** PROVIDED DATA follows **
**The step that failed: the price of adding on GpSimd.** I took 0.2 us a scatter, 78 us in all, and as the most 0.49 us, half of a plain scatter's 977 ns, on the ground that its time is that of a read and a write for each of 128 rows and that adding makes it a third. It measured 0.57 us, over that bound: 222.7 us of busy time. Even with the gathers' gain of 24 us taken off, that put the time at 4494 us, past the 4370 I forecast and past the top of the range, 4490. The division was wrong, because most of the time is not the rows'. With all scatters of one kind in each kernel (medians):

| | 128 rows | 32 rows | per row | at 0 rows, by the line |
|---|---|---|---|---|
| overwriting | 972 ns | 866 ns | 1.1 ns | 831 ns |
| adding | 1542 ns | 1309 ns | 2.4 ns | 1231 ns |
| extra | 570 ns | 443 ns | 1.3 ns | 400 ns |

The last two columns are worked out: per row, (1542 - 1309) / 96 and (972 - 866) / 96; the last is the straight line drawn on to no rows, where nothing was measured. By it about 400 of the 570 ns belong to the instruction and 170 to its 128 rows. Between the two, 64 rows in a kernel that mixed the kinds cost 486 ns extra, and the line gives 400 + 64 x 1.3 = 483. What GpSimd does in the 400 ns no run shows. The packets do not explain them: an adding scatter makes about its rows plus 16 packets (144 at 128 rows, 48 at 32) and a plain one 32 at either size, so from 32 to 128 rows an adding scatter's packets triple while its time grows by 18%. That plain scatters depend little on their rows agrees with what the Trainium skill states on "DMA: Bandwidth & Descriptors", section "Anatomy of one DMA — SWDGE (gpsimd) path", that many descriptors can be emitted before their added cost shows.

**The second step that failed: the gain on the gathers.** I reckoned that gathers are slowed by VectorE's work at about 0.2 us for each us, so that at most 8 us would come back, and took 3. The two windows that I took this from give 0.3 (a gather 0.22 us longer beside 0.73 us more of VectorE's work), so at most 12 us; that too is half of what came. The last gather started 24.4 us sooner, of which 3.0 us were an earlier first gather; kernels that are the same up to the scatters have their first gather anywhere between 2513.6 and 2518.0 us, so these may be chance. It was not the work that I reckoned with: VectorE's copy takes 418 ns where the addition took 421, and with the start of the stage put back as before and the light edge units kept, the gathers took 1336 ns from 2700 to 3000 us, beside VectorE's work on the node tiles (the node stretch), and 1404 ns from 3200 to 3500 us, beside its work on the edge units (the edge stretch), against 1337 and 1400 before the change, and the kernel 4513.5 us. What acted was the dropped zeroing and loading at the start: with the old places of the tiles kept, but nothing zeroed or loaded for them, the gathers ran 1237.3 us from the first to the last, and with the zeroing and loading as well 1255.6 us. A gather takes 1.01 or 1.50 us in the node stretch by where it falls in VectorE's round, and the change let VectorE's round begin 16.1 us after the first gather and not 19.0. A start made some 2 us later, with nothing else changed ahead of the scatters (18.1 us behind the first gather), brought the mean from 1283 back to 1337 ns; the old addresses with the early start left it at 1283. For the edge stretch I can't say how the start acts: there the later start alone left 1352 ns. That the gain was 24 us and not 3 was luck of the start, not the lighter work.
** End of PROVIDED DATA **
Each entry given above is to be duplicated exactly.

[SOLVED PROBLEM]
**The step that failed: the price of adding on GpSimd.** I took 0.2 us a scatter, 78 us in all, and as the most 0.49 us, half of a plain scatter's 977 ns, on the ground that its time is that of a read and a write for each of 128 rows and that adding makes it a third. It measured 0.57 us, over that bound: 222.7 us of busy time. Even with the gathers' gain of 24 us taken off, that put the time at 4494 us, past the 4370 I forecast and past the top of the range, 4490. The division was wrong, because most of the time is not the rows'. With all scatters of one kind in each kernel (medians):

| | 128 rows | 32 rows | per row | at 0 rows, by the line |
|---|---|---|---|---|
| overwriting | 972 ns | 866 ns | 1.1 ns | 831 ns |
| adding | 1542 ns | 1309 ns | 2.4 ns | 1231 ns |
| extra | 570 ns | 443 ns | 1.3 ns | 400 ns |

The last two columns are worked out: per row, (1542 - 1309) / 96 and (972 - 866) / 96; the last is the straight line drawn on to no rows, where nothing was measured. By it about 400 of the 570 ns belong to the instruction and 170 to its 128 rows. Between the two, 64 rows in a kernel that mixed the kinds cost 486 ns extra, and the line gives 400 + 64 x 1.3 = 483. What GpSimd does in the 400 ns no run shows. The packets do not explain them: an adding scatter makes about its rows plus 16 packets (144 at 128 rows, 48 at 32) and a plain one 32 at either size, so from 32 to 128 rows an adding scatter's packets triple while its time grows by 18%. That plain scatters depend little on their rows agrees with what the Trainium skill states on "DMA: Bandwidth & Descriptors", section "Anatomy of one DMA — SWDGE (gpsimd) path", that many descriptors can be emitted before their added cost shows.

**The second step that failed: the gain on the gathers.** I reckoned that gathers are slowed by VectorE's work at about 0.2 us for each us, so that at most 8 us would come back, and took 3. The two windows that I took this from give 0.3 (a gather 0.22 us longer beside 0.73 us more of VectorE's work), so at most 12 us; that too is half of what came. The last gather started 24.4 us sooner, of which 3.0 us were an earlier first gather; kernels that are the same up to the scatters have their first gather anywhere between 2513.6 and 2518.0 us, so these may be chance. It was not the work that I reckoned with: VectorE's copy takes 418 ns where the addition took 421, and with the start of the stage put back as before and the light edge units kept, the gathers took 1336 ns from 2700 to 3000 us, beside VectorE's work on the node tiles (the node stretch), and 1404 ns from 3200 to 3500 us, beside its work on the edge units (the edge stretch), against 1337 and 1400 before the change, and the kernel 4513.5 us. What acted was the dropped zeroing and loading at the start: with the old places of the tiles kept, but nothing zeroed or loaded for them, the gathers ran 1237.3 us from the first to the last, and with the zeroing and loading as well 1255.6 us. A gather takes 1.01 or 1.50 us in the node stretch by where it falls in VectorE's round, and the change let VectorE's round begin 16.1 us after the first gather and not 19.0. A start made some 2 us later, with nothing else changed ahead of the scatters (18.1 us behind the first gather), brought the mean from 1283 back to 1337 ns; the old addresses with the early start left it at 1283. For the edge stretch I can't say how the start acts: there the later start alone left 1352 ns. That the gain was 24 us and not 3 was luck of the start, not the lighter work.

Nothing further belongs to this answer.